Place the data in the loan file.
If the property is in another state, research the distinction between judicial and non-judicial foreclosure. Many lenders only make loans in non-judicial states. A few exceptions exist, like Florida and Texas, if the Borrower is an entity. Some states provide for both methods.
The bare minimum documentation for a loan transaction is a completed application, the most recent payment statement, and three months’ bank statements. Ensuring all these documents are in order and up to date is crucial.
The loan is a second Trust deed. Please let me know whether placing a second lien on the property is allowed. The first lien may prohibit placing a junior lien on the property, particularly for commercial properties.
As a matter of Law, you can place a second lien on a single unit or up to four units.
An exception may apply if the first Trust deed is in the name of a prior owner, rather than the current owner. In that case, you may want to have it passed by your attorney.

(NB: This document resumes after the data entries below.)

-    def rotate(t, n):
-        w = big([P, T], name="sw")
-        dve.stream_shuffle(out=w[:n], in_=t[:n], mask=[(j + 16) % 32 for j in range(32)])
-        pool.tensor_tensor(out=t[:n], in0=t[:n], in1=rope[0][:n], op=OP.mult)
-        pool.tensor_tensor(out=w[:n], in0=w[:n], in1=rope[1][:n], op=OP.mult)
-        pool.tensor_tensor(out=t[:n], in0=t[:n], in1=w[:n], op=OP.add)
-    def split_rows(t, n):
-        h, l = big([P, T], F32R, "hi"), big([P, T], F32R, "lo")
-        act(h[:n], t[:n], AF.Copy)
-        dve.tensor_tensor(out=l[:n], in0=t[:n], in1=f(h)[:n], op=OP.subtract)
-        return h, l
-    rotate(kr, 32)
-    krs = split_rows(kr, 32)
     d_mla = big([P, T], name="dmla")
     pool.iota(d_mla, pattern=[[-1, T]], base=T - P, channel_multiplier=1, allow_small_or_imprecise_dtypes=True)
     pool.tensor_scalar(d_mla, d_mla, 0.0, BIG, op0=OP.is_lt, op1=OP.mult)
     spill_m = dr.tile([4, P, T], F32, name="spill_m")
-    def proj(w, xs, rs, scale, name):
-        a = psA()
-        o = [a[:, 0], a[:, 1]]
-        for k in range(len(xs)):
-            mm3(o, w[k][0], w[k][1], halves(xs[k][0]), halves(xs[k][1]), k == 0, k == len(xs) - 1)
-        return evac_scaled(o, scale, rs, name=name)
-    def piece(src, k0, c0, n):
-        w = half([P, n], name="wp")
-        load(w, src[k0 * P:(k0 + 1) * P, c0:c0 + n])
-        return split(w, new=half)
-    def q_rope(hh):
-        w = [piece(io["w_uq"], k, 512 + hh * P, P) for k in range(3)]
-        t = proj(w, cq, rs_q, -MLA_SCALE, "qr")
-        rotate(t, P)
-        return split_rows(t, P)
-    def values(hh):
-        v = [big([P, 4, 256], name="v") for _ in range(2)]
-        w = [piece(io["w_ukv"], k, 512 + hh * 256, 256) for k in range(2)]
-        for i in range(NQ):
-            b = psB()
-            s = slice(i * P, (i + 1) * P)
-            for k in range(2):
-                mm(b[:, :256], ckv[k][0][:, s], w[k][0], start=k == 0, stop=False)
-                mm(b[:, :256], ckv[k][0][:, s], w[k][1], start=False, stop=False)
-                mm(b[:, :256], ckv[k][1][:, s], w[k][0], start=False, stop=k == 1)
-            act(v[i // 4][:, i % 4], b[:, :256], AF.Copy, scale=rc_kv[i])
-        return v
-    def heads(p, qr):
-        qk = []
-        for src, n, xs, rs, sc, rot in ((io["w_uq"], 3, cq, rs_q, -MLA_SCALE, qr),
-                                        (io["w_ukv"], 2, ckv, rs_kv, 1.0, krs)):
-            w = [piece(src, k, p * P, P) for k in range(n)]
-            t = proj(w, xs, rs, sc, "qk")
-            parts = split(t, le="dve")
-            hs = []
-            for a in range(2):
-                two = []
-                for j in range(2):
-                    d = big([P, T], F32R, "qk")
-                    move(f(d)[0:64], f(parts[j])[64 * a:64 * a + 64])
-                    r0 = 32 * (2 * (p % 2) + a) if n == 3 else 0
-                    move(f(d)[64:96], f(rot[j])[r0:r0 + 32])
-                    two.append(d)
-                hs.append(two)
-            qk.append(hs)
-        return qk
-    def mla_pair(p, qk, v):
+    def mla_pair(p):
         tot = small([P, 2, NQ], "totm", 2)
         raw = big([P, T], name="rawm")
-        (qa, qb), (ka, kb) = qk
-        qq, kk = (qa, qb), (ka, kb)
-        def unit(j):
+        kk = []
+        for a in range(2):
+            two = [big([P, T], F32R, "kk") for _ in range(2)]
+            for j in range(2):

You must review the documents for units of five or greater, as well as all commercial, industrial, and land properties. The prohibition on placing a junior lien on the property will be outlined in the deed of Trust or the loan agreement. The deed of Trust is a recorded instrument, but the loan agreement is not. Sometimes the prohibition appears only in the loan agreement, so a copy is not readily available as a recorded instrument. Could you ask the Borrower for it?
If the Borrower is an individual with a business, could you obtain three months’ of bank statements for both the Borrower and the company?
The key to having both a business and a personal account is to figure out the cash flow trail. Sometimes, a written explanation from the Borrower is necessary.
A geo-tracker database should scan all commercial properties to determine whether they or the surrounding properties may be contaminated. Then, please download the summary and place it in your digital loan file.
https://geotracker.waterboards.ca.gov/map/
Setting up a professional summary to be sent to a prospective lender:
Your role as the procuring broker is to address all questions and concerns about the proposed transaction and present them in a written format, known as an executive summary. This document serves as a crucial communication throughout the loan process.
Name of the procuring broker and the desired fee.
The description of the property, condition, income, and value
The exhibit flow should include pictures, a location map, and a property description.
State the positive attributes of the loan transaction.
Secondly, could you describe any weaknesses?
If there are more than 5 or 6 exhibits, then send two or three emails with the exhibits. In most cases, there is insufficient computer memory to transfer large amounts of data unless you use a program like LockBox.
Could you please provide the lender with our executive summary of all the exhibits and follow up with a confirmation, such as “yes” or“no”?
You can expect to be asked questions and to provide information to help the lender make an informed decision.